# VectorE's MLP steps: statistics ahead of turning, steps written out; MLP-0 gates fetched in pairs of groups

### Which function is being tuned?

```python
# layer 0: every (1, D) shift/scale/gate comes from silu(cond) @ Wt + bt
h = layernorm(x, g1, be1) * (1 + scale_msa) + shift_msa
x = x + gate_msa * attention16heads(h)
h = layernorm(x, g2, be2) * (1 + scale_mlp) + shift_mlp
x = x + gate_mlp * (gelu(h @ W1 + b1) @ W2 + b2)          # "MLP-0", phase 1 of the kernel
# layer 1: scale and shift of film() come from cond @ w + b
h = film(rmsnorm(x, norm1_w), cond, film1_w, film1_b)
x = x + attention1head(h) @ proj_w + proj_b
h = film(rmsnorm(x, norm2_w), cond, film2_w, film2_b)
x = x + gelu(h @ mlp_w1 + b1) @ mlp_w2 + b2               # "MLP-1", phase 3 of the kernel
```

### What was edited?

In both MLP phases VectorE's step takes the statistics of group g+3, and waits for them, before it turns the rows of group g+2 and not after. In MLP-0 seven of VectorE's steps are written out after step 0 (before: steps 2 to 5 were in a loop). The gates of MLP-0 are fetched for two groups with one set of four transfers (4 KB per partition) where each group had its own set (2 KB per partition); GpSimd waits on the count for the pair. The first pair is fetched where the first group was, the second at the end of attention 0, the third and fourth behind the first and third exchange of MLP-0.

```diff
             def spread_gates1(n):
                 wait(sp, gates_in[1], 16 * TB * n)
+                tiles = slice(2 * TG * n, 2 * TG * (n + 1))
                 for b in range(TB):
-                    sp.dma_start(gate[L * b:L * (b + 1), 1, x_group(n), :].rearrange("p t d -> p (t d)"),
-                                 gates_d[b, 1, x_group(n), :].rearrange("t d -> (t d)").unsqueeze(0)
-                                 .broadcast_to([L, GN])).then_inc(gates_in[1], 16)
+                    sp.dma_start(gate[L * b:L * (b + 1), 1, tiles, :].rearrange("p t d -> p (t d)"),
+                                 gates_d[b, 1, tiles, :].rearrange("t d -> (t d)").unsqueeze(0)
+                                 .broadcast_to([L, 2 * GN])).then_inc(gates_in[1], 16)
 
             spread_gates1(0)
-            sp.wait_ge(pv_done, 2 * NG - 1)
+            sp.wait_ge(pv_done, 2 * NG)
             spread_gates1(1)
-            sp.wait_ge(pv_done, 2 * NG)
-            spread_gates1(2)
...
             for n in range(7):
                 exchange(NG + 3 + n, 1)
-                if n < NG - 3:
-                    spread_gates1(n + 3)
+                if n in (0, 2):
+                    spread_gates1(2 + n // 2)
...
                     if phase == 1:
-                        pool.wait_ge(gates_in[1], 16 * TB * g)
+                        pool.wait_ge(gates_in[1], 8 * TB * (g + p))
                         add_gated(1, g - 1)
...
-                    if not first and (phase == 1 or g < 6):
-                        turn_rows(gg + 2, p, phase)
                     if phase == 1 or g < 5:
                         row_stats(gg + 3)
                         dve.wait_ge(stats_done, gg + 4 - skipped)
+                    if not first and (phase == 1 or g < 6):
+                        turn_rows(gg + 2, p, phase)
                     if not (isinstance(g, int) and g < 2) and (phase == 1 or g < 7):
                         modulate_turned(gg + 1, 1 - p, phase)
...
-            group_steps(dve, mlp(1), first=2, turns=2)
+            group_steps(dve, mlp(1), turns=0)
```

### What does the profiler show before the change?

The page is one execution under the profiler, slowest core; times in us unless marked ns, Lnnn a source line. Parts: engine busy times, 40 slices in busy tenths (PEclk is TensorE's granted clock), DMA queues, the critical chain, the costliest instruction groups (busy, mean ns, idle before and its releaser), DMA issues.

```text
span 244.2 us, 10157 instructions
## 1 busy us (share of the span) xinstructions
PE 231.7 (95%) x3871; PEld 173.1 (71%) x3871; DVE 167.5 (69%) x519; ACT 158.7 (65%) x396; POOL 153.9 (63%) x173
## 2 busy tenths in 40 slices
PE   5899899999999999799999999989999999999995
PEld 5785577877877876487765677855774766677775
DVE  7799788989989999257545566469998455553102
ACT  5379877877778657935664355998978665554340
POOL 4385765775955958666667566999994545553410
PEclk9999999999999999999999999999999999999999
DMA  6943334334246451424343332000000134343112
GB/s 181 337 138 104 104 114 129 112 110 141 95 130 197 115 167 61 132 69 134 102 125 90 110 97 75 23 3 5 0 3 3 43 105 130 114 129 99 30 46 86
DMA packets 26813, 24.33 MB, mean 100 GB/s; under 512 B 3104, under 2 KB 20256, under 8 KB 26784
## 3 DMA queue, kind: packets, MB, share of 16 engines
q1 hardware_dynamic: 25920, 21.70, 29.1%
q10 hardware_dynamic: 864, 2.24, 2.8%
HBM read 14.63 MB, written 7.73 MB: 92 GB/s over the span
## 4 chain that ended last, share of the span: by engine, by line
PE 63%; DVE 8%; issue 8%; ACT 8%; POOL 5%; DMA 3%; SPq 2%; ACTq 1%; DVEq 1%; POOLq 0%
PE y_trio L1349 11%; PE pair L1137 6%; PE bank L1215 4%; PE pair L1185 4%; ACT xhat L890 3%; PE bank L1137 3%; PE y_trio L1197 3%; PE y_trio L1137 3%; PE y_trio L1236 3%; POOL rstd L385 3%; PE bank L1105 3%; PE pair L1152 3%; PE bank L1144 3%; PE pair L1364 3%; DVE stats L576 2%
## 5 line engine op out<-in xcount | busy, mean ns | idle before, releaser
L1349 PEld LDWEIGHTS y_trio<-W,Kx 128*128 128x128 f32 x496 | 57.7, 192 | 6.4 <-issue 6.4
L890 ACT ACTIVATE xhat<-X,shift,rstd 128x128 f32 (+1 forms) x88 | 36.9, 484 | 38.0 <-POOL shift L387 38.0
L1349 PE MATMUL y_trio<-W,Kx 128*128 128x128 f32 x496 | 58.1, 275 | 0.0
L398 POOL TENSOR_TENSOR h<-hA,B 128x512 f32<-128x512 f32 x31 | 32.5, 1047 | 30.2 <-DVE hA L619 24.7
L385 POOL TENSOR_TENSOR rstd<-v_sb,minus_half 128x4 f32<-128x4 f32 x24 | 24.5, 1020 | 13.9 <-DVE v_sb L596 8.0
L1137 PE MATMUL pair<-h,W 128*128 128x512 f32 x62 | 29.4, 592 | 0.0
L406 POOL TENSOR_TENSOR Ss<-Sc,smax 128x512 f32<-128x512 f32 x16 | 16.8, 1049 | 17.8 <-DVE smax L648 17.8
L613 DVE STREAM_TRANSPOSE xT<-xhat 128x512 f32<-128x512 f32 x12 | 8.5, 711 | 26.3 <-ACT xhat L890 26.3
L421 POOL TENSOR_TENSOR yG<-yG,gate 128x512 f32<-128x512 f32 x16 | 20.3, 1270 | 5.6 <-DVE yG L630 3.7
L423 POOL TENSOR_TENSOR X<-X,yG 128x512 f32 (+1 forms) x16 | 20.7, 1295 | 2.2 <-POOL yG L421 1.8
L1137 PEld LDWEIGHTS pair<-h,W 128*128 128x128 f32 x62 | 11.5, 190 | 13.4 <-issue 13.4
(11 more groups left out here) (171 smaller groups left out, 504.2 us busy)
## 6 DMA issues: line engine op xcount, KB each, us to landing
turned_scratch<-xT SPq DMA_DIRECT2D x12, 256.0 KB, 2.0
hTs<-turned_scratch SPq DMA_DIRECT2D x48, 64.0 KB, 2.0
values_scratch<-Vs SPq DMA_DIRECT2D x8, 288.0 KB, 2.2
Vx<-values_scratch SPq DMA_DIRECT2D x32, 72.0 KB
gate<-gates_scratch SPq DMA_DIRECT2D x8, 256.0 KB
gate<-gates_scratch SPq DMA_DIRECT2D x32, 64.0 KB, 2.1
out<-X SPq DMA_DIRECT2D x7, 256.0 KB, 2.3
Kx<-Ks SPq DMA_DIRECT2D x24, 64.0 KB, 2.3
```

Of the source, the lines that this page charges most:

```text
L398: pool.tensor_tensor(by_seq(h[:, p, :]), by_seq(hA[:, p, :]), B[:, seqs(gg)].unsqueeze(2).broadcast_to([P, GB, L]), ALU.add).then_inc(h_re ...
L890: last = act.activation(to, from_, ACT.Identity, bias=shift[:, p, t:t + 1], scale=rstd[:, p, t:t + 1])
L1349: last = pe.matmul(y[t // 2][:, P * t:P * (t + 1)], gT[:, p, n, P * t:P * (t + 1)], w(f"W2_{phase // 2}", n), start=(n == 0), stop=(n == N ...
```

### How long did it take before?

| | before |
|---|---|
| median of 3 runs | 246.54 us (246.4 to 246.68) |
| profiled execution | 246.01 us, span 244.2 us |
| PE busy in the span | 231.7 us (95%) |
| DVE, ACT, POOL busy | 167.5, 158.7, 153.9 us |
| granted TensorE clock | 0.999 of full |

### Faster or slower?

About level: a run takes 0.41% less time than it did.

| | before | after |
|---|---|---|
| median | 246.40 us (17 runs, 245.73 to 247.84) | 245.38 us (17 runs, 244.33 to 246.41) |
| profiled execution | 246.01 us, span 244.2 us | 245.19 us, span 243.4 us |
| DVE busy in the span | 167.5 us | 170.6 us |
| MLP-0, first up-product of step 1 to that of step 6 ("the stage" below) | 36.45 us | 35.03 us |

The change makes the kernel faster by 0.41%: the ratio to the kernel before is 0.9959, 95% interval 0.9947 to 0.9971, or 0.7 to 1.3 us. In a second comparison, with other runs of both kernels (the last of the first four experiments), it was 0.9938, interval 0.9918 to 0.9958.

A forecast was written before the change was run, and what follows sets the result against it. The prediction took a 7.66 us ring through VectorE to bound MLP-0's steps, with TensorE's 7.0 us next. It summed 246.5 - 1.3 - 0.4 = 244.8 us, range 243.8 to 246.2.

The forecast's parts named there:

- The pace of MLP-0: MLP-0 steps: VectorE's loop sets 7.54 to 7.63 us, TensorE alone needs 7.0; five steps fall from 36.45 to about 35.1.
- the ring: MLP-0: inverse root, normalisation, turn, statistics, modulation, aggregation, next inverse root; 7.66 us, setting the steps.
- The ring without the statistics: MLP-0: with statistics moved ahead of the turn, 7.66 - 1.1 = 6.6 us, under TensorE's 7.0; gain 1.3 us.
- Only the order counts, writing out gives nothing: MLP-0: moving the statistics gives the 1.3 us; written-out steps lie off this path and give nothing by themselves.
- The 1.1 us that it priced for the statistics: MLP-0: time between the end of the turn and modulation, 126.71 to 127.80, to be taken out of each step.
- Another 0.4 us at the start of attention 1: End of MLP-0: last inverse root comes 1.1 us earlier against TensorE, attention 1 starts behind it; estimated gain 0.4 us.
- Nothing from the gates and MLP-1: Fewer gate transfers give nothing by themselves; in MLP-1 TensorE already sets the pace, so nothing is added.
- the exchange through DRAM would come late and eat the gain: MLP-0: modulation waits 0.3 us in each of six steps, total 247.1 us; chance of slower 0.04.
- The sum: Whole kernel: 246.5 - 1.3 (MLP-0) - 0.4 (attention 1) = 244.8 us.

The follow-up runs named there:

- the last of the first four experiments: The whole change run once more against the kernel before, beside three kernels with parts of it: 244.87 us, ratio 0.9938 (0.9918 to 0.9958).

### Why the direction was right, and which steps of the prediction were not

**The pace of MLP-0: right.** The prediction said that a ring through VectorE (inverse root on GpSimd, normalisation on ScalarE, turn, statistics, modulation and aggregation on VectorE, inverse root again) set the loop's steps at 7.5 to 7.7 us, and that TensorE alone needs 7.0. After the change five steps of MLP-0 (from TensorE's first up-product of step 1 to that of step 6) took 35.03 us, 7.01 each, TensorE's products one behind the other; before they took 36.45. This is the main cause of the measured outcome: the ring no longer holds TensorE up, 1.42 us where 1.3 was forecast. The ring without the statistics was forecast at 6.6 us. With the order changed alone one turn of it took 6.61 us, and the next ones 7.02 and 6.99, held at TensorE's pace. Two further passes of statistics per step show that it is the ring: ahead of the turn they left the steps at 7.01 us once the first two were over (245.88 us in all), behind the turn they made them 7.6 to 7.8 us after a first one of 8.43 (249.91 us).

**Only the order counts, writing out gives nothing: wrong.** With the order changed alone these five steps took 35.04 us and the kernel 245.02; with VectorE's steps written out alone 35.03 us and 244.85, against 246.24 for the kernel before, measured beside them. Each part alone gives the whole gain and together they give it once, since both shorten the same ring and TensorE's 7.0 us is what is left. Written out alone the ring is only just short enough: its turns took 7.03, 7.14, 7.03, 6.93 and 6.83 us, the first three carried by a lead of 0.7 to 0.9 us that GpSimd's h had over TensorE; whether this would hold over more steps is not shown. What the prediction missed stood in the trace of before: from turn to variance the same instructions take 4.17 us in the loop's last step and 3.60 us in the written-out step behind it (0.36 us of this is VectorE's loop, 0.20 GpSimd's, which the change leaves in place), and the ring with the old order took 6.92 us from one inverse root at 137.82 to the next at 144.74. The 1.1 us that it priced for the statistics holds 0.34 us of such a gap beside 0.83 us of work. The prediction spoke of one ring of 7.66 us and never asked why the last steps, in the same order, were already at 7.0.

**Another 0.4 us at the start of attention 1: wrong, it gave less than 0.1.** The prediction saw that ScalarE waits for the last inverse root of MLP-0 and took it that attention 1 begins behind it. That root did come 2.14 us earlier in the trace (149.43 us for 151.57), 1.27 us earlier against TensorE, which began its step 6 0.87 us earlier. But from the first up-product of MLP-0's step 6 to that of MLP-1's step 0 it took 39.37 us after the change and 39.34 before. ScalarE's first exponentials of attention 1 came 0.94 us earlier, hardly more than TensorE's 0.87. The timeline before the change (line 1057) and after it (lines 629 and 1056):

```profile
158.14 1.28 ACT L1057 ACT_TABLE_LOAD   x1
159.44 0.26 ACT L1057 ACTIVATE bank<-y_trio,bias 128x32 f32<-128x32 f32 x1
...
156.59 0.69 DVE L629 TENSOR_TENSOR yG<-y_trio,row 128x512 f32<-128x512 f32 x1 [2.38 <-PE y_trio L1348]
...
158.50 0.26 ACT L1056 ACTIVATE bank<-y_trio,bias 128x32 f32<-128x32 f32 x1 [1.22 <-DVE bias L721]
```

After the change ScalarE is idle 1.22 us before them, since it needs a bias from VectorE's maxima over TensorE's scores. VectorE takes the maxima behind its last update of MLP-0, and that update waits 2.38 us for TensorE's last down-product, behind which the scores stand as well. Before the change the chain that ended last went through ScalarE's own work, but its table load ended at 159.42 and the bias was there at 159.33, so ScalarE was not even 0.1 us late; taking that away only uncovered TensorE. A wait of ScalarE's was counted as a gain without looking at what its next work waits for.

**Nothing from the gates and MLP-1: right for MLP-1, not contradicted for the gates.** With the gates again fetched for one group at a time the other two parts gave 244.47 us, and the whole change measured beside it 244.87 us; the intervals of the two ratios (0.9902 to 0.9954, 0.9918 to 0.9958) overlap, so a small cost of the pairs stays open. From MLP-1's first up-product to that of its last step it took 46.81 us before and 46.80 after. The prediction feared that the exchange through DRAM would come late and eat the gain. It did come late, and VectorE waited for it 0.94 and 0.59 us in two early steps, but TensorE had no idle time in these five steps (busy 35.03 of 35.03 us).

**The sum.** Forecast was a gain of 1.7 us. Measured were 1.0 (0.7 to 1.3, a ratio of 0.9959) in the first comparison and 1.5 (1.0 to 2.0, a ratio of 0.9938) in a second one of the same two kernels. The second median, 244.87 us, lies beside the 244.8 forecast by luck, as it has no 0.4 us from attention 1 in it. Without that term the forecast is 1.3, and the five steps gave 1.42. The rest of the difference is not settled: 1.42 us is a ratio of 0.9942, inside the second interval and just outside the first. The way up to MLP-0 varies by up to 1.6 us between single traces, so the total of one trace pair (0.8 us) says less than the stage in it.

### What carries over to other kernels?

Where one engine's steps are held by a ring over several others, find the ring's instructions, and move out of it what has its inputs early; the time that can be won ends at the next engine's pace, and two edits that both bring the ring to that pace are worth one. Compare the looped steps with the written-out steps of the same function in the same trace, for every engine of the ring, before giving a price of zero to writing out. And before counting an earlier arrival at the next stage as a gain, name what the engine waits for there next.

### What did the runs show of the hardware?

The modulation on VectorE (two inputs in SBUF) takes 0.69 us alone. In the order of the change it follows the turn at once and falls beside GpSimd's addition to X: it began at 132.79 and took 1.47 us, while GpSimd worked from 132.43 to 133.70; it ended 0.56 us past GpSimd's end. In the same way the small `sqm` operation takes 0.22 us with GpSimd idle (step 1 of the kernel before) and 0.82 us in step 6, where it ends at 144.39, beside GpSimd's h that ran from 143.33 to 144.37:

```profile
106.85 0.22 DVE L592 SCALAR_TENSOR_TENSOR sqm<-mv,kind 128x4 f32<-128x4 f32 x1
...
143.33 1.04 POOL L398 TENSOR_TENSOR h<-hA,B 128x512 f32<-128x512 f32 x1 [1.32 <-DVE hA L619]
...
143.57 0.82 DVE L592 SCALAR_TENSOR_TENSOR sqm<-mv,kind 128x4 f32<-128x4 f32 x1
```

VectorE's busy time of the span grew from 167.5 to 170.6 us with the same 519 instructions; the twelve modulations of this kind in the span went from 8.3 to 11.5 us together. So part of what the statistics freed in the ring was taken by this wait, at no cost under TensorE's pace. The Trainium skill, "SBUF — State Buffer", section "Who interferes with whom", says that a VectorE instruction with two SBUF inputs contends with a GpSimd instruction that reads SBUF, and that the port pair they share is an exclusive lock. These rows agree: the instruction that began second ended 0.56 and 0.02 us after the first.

• [Problem description]: Scan the material above. Extract every line in which the word "clock" occurs.

• [Your solution]:
The page is one execution under the profiler, slowest core; times in us unless marked ns, Lnnn a source line. Parts: engine busy times, 40 slices in busy tenths (PEclk is TensorE's granted clock), DMA queues, the critical chain, the costliest instruction groups (busy, mean ns, idle before and its releaser), DMA issues.
| granted TensorE clock | 0.999 of full |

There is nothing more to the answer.